▸ PROBLEM DETAILS:
If a line of the material holds the string "asarray", please copy it.
──────────────────────────────
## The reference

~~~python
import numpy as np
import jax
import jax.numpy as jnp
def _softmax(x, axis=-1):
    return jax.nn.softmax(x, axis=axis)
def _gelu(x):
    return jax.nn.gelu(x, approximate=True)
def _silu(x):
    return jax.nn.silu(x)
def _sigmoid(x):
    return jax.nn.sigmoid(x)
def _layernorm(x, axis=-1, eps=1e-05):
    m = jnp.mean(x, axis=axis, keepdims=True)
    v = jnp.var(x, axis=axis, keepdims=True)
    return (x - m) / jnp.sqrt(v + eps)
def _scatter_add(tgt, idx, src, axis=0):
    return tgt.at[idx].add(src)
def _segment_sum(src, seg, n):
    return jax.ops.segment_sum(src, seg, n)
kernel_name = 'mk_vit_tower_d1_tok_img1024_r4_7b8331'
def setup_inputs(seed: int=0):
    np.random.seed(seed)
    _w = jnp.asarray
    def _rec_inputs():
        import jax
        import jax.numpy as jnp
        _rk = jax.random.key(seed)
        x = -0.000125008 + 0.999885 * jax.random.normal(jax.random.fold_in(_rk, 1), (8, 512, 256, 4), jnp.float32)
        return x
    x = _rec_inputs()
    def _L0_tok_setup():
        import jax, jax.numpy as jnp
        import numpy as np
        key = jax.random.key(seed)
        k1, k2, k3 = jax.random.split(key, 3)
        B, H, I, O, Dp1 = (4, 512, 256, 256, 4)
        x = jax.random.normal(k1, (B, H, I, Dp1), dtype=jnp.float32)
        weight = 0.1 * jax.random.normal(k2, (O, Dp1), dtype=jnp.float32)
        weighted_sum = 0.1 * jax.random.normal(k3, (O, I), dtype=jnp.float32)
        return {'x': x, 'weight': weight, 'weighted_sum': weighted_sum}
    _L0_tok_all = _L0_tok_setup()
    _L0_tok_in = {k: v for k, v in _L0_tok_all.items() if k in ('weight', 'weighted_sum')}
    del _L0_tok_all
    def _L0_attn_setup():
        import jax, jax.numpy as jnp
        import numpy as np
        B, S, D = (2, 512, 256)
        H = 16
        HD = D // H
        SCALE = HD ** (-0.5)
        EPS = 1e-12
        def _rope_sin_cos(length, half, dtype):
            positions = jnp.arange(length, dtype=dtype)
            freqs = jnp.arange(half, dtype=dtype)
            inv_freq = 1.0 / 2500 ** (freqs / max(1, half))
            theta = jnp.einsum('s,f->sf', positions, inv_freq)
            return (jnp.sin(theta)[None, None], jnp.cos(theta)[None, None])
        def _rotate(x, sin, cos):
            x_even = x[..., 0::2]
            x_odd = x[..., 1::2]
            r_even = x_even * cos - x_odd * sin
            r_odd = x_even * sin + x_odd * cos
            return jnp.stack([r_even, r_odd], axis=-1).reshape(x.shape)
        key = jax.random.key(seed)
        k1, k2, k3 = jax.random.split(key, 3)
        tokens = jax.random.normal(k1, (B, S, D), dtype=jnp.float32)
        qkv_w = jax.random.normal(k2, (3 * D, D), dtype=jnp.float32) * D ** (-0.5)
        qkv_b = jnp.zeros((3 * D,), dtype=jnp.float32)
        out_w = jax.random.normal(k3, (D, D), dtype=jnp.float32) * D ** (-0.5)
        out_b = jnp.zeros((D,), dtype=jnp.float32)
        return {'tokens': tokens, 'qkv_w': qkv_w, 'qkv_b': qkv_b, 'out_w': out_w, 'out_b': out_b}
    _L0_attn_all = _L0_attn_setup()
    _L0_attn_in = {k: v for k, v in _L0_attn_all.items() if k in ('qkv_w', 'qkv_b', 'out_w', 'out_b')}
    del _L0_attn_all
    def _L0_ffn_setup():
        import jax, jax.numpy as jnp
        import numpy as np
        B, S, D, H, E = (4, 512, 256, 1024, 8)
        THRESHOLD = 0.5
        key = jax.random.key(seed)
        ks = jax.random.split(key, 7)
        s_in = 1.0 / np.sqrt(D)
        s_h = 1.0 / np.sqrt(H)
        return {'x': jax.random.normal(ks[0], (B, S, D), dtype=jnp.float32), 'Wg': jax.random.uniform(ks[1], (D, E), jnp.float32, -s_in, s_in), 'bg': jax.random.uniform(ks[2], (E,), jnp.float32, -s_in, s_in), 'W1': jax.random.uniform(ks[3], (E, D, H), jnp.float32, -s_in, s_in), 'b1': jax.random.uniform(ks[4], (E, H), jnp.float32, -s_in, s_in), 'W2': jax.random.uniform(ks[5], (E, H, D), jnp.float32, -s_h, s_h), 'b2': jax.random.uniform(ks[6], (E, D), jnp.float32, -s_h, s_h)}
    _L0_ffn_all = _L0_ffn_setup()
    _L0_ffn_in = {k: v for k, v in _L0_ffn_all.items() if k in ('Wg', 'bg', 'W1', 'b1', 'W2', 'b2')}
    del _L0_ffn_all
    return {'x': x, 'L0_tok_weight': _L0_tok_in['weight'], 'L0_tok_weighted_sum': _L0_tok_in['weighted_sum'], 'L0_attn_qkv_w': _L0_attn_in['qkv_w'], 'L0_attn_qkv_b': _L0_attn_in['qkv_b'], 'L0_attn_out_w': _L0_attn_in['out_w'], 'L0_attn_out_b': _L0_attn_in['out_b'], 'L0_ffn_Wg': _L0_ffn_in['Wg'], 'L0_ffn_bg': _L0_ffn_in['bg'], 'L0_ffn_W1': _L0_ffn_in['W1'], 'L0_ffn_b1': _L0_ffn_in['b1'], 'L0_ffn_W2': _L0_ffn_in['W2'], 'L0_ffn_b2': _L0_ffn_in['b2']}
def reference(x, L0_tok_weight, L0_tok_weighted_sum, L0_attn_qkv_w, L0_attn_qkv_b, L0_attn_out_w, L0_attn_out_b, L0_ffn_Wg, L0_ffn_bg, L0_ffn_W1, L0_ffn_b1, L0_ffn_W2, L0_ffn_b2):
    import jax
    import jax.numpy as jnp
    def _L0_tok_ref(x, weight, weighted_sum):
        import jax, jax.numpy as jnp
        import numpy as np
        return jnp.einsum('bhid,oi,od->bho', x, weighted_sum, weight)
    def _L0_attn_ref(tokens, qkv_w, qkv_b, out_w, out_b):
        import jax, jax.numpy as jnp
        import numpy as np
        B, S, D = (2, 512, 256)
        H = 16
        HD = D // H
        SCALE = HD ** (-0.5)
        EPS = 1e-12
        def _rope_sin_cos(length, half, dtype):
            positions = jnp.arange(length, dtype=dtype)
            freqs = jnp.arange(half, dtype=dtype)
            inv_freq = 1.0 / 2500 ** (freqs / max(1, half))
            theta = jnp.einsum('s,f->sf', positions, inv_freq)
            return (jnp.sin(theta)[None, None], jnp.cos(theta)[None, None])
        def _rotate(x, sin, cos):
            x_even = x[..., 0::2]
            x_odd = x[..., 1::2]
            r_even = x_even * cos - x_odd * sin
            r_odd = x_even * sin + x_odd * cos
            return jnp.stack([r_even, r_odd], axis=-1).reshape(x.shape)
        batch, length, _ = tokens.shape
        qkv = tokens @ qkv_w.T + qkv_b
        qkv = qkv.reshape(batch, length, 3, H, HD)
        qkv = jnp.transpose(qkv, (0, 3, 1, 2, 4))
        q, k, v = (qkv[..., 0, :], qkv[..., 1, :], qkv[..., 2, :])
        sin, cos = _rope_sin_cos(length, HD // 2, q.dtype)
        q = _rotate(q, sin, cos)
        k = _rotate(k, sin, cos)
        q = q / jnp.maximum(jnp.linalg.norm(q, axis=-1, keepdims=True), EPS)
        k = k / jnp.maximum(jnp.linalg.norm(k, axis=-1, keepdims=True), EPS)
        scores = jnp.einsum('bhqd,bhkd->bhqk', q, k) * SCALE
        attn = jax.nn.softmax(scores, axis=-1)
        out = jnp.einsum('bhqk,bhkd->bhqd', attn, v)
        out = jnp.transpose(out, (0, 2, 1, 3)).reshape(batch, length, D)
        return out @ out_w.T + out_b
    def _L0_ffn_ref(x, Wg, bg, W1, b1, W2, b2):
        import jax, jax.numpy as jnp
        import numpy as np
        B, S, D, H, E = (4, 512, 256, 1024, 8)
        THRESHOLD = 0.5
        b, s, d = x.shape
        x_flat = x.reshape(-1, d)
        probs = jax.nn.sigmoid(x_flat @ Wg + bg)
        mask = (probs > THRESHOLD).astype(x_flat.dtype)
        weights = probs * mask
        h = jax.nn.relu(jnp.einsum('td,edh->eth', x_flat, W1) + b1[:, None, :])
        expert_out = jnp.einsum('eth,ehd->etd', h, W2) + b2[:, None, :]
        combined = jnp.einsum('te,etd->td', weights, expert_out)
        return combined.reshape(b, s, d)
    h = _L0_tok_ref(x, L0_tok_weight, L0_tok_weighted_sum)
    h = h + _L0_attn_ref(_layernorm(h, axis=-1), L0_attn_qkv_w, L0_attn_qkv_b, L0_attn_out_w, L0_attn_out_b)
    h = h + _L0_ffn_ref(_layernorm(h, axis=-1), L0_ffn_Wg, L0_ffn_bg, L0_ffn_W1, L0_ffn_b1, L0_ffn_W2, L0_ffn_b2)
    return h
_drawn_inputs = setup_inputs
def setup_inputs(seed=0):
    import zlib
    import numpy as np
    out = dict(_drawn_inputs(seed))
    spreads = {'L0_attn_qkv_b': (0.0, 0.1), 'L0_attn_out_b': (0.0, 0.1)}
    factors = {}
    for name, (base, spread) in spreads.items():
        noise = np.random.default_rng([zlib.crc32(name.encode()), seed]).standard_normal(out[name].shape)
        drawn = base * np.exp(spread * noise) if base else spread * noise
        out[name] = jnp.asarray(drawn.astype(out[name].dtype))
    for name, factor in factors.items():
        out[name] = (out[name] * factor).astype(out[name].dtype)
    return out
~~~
──────────────────────────────
▸ WORKED SOLUTION:
    _w = jnp.asarray
        out[name] = jnp.asarray(drawn.astype(out[name].dtype))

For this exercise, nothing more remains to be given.